UOL Notícias Internacional
 

21/02/2008

Sinais de estagflação da economia aumentam nos Estados Unidos

The New York Times
Graham Bowley
Ultimamente, muitas pessoas estão ouvindo um eco -talvez levemente, mas claramente audível- da estagflação dos anos 70.

Enquanto cai o crescimento econômico, os preços do petróleo e da gasolina estão atingindo novas altas recordes. O ouro está valorizando, juntamente com os preços de commodities básicos como trigo e aço. E na quarta-feira, com o mais recente relatório do governo sobre os preços ao consumidor, há sinais de que a inflação em geral, após anos de aumentos apenas modestos, pode estar acelerando.

Para o Federal Reserve (Fed, o banco central americano) e seu presidente, Ben S. Bernanke, tudo isto não poderia vir em pior momento. Com os mercados de crédito em desarranjo após o estouro da bolha imobiliária, Bernanke está reduzindo as taxas de juros em uma tentativa de conter os riscos de recessão.

Mas ao enfatizar acima de tudo a retomada do crescimento, o banco central americano, segundo alguns economistas e até mesmo alguns poucos diretores do Fed, poderá enfrentar um problema maior de inflação mais à frente.

"Eles estão reduzindo os juros com uma conta que será paga mais à frente", disse John Ryding, economista chefe para os Estados Unidos da Bear Stearns. "A pergunta não é, nós teremos inflação, mas quanto custará para recolocar o gênio na garrafa.

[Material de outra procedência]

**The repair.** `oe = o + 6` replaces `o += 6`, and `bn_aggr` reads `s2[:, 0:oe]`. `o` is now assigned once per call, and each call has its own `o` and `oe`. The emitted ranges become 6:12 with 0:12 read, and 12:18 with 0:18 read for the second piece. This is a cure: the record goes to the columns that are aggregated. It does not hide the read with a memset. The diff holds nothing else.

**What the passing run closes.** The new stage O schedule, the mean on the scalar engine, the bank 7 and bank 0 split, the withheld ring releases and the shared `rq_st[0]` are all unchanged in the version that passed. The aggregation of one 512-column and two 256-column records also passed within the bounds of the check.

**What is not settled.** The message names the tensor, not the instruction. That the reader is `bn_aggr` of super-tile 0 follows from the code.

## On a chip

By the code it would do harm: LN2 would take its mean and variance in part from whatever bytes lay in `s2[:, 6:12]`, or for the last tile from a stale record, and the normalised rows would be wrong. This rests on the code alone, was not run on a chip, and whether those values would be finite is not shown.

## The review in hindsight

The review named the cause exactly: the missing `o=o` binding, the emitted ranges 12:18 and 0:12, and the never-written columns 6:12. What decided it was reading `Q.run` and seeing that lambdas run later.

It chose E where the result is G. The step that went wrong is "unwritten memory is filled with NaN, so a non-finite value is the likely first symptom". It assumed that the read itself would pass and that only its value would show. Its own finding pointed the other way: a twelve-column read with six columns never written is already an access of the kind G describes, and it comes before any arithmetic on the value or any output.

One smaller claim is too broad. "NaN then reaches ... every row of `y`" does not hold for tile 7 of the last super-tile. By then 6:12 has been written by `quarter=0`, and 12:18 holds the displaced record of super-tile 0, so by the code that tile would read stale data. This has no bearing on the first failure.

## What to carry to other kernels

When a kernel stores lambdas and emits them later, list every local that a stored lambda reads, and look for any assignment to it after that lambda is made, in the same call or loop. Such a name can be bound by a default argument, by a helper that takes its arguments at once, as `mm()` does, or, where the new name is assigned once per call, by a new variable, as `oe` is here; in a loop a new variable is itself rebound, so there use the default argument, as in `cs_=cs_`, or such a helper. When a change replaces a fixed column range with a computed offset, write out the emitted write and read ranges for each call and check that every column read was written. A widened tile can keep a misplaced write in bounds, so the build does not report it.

Isto parece a estagflação dos anos 70."

Nos últimos 12 meses, os preços ao consumidor subiram em média 4,3%, segundo o Departamento do Trabalho. A inflação no núcleo do índice de preços ao consumidor, que exclui alimentos e combustíveis, foi 2,5% maior do que em janeiro do que no ano anterior, significativamente acima da zona de conforto não oficial de 1% a 2% de índice de inflação. Isto está longe das taxas de inflação de dois dígitos que às vezes agrediam a economia nos anos 70, mas ainda assim é preocupante.

Analistas como Ryding dizem que ao tolerar esses aumentos de preço e até mesmo permitir que acelerem, o Fed está colocando em risco sua credibilidade duramente conquistada como combatente da inflação, que no final exigirá um aumento maior do que o habitual das taxas de juro para conter os danos.

A maioria dos economistas ainda espera que o comitê de política do Fed cortará novamente as taxas de juros quando se reunir em 18 de março, aquela que seria a sexta redução desde setembro. Mas os temores de uma volta da inflação ressaltam as decisões difíceis que o banco central agora enfrenta.

Como o Fed, os economistas geralmente se preocupam mais com a ameaça imediata de recessão do que com o temor mais distante de uma inflação mais alta. Dados recentes sugerem uma economia que pode estar em desaceleração ou próxima disto. O consenso é de que a desaceleração esperada provavelmente criará bastante capacidade ociosa para sugar as pressões inflacionárias para fora da economia.

Além disso, mesmo se alguma inflação adicional for um efeito colateral da prescrição do Fed, dizem muitos economistas, ela certamente é melhor do que a alternativa. Assim que as reduções das taxas de juros tiverem cuidado da economia durante os próximos trimestres difíceis, eles dizem, o Fed poderá aumentar facilmente os juros de novo em resposta a qualquer aceleração da inflação.

"Eles cuidarão do ferimento agora", disse David Durst, estrategista chefe de investimento do Global Wealth Management Group do Morgan Stanley. "Eles cuidarão da situação do crescimento e então combaterão a inflação quando a economia estiver mais forte."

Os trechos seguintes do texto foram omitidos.